_WORK ITEM_.
Set down exactly, from the records below, the line with "q_back(k, o + 1)" through the line with "square(k, o + 1, 1, 1)", and nothing else.

(Records from a collection)
----

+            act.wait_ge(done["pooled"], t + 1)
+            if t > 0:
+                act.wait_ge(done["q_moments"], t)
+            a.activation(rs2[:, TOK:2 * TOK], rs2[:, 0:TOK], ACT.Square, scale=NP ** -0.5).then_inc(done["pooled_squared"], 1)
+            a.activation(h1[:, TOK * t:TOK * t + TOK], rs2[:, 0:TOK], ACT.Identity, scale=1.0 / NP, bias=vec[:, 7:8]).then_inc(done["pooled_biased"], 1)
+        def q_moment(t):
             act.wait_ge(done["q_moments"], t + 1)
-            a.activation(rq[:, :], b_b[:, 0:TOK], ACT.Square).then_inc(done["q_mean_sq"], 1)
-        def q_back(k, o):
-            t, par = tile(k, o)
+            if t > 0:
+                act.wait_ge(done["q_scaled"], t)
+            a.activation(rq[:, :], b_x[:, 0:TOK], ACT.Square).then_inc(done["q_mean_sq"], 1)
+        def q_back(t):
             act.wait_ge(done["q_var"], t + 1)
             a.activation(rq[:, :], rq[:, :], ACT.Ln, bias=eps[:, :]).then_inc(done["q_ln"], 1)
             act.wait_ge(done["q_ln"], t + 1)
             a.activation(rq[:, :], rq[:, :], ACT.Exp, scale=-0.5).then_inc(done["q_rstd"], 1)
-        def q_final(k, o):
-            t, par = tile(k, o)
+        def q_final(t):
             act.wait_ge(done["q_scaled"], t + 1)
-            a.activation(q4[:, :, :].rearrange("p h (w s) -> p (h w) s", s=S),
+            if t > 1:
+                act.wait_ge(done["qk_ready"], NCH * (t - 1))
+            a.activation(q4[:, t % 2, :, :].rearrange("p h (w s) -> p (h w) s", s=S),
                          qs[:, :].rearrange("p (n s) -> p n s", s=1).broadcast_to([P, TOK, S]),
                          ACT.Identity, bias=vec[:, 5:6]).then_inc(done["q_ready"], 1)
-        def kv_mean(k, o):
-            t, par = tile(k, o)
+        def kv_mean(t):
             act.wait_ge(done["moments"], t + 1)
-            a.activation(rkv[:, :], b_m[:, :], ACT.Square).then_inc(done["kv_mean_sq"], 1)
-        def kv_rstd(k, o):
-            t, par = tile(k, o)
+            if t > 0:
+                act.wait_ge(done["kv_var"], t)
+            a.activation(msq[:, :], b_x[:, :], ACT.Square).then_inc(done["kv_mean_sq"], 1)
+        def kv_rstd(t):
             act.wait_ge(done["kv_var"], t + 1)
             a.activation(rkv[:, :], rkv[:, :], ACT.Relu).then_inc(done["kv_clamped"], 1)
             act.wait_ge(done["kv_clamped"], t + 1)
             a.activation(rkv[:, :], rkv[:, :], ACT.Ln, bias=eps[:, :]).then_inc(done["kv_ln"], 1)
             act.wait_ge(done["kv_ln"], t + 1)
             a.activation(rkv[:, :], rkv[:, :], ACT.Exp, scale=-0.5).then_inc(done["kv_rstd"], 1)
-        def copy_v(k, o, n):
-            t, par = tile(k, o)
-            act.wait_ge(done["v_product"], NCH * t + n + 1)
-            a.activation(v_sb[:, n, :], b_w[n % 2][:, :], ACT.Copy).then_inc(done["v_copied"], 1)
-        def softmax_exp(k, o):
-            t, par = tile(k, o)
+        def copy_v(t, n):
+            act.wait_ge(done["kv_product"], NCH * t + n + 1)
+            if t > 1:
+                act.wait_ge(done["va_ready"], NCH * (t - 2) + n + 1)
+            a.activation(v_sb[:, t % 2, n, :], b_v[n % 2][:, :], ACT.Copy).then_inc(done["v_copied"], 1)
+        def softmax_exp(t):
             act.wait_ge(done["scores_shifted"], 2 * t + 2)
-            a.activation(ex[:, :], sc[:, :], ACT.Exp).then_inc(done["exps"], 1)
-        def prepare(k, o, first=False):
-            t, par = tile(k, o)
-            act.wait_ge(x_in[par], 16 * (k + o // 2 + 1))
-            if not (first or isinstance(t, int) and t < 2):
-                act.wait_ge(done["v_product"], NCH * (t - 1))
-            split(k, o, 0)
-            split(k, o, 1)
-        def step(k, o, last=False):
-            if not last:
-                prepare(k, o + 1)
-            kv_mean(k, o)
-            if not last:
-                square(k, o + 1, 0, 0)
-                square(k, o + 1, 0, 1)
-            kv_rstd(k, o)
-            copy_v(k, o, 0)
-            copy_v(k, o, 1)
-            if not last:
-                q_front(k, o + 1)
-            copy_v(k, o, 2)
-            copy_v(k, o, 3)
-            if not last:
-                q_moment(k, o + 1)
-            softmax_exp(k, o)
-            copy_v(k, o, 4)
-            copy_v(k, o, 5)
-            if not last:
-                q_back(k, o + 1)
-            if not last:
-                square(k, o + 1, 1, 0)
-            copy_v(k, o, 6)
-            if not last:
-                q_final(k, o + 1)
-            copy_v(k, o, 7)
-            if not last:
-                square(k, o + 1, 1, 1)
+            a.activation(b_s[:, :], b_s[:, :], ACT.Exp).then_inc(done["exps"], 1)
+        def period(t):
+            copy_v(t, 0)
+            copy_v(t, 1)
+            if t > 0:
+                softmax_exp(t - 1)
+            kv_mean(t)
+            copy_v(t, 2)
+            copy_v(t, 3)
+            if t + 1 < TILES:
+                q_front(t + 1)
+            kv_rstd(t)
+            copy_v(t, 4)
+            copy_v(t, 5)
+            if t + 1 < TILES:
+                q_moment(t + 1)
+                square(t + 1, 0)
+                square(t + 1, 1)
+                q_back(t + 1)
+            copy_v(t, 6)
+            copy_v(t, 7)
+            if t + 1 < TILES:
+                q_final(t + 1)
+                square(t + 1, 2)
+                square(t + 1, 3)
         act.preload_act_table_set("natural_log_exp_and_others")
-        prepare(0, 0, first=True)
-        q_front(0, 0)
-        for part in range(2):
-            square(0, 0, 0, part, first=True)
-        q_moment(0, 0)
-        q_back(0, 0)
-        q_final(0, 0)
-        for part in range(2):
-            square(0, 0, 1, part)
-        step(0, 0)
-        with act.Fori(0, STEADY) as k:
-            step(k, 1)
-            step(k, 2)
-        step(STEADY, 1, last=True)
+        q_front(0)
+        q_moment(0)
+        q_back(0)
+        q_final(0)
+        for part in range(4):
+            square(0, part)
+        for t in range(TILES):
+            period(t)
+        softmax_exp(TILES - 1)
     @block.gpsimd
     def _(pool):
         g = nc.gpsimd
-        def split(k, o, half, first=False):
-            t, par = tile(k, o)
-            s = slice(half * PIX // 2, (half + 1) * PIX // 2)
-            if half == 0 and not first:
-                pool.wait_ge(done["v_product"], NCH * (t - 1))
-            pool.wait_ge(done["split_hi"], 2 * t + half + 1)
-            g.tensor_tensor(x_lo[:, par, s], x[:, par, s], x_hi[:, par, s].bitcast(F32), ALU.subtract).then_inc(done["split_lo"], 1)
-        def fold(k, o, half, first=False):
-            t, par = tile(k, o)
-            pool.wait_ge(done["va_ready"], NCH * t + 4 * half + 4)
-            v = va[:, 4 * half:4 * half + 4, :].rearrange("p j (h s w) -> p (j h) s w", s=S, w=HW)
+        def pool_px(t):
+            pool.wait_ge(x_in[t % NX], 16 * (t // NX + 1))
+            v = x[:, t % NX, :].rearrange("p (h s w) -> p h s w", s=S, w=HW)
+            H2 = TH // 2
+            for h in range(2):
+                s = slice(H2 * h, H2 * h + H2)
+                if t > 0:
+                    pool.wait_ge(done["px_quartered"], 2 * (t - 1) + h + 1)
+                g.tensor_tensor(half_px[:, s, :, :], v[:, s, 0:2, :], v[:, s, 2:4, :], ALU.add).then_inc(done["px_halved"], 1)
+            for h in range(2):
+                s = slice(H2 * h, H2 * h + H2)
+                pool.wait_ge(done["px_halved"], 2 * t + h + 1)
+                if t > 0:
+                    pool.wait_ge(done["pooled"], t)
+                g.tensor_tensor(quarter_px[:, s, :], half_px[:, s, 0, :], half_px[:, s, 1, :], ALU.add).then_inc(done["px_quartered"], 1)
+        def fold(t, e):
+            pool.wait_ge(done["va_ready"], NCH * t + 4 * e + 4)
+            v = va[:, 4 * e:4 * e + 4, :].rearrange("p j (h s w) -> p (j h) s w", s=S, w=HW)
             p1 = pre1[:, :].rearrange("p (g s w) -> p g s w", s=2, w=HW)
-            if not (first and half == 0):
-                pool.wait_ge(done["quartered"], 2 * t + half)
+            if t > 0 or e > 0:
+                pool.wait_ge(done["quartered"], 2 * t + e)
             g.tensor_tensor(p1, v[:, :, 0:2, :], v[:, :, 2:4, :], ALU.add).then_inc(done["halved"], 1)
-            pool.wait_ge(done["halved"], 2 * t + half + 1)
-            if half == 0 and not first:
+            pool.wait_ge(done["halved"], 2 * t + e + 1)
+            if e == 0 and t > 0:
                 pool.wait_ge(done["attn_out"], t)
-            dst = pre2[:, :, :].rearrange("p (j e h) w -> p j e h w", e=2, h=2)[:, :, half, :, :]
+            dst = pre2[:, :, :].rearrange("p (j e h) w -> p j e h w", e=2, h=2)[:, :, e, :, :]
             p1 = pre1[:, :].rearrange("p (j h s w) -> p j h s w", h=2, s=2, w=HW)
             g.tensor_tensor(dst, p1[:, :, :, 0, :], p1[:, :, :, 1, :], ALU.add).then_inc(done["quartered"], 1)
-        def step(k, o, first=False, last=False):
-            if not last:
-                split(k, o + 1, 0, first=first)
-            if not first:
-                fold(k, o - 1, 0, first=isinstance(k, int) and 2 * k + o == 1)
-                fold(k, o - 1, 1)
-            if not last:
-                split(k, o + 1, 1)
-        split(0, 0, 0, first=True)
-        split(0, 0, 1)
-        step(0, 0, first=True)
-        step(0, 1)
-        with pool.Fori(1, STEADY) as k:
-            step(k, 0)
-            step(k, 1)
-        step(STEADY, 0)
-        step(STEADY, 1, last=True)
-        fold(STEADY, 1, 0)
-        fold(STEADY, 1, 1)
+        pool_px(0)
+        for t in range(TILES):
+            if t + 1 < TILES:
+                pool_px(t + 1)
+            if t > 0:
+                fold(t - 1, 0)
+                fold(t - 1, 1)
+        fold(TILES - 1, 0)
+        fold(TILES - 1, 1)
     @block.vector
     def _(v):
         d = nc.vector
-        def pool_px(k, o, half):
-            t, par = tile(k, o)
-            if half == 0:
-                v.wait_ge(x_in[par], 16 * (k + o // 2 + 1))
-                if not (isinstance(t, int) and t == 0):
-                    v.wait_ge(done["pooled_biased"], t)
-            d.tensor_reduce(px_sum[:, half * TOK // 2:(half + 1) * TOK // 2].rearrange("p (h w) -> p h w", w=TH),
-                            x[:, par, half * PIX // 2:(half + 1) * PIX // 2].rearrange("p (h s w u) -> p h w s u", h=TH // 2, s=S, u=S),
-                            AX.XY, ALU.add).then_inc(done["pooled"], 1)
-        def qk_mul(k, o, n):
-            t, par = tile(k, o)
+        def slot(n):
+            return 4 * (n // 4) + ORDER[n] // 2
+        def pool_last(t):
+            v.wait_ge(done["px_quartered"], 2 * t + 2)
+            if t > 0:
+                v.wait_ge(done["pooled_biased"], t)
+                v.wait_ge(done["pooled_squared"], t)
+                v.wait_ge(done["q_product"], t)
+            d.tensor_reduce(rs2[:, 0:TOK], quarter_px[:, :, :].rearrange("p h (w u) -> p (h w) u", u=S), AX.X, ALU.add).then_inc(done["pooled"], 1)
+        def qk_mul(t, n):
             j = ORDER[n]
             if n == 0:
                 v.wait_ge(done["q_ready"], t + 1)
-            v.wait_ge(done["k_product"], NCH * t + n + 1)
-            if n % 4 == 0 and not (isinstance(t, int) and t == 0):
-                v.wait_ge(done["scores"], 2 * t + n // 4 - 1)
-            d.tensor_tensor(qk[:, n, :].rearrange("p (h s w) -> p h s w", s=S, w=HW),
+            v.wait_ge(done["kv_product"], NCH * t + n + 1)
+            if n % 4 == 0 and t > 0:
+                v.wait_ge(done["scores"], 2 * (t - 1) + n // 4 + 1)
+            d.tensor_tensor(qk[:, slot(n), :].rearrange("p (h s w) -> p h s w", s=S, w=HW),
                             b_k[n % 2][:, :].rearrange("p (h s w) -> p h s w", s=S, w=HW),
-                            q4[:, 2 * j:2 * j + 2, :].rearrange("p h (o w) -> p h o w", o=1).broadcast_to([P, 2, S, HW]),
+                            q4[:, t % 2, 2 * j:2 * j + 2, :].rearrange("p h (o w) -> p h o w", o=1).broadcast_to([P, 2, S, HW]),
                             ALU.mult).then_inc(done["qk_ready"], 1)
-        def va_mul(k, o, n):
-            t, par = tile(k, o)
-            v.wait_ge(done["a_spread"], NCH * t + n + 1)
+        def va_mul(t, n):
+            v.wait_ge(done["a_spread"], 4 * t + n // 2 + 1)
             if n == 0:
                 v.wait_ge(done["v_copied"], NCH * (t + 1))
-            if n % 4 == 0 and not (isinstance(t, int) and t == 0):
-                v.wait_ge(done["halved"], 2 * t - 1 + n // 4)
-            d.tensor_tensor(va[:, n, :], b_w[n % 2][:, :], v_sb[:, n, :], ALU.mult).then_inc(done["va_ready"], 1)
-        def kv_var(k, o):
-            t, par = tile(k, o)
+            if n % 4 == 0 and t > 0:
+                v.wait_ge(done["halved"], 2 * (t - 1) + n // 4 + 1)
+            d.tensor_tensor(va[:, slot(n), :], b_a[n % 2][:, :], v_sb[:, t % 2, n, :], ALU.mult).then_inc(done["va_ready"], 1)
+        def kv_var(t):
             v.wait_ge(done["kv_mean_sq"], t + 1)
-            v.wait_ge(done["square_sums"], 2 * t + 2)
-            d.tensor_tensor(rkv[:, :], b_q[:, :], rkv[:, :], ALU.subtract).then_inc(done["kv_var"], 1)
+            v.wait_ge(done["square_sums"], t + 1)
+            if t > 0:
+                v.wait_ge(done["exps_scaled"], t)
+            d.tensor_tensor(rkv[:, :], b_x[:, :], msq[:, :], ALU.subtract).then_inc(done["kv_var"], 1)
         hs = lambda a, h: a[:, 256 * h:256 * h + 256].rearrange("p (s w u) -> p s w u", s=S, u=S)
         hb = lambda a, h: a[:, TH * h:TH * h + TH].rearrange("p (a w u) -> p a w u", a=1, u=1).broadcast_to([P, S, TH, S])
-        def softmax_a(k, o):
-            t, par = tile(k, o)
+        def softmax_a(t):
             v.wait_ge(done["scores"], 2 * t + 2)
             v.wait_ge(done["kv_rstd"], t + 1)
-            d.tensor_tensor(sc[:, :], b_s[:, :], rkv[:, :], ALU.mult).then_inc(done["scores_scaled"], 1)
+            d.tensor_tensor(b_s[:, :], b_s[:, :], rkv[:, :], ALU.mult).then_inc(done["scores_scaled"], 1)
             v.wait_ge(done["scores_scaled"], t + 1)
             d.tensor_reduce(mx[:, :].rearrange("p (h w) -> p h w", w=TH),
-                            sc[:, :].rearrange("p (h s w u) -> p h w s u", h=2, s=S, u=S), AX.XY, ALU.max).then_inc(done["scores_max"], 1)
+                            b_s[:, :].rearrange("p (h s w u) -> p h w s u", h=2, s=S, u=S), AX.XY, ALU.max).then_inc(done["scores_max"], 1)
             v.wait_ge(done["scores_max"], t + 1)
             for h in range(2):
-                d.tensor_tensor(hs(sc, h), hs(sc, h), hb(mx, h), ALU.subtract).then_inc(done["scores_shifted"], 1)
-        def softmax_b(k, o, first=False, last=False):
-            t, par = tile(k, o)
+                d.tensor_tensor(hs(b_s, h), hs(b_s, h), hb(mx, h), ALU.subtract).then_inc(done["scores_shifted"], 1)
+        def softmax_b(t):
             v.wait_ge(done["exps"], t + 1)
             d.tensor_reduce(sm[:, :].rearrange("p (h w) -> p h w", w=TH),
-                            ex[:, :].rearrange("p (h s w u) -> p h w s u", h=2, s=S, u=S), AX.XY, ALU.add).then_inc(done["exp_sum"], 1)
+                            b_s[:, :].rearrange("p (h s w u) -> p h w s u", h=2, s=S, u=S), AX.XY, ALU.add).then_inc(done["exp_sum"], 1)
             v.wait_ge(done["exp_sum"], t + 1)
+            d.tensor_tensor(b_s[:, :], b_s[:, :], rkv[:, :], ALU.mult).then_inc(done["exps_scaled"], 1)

----

_SOLUTION_.
-                q_back(k, o + 1)
-            if not last:
-                square(k, o + 1, 1, 0)
-            copy_v(k, o, 6)
-            if not last:
-                q_final(k, o + 1)
-            copy_v(k, o, 7)
-            if not last:
-                square(k, o + 1, 1, 1)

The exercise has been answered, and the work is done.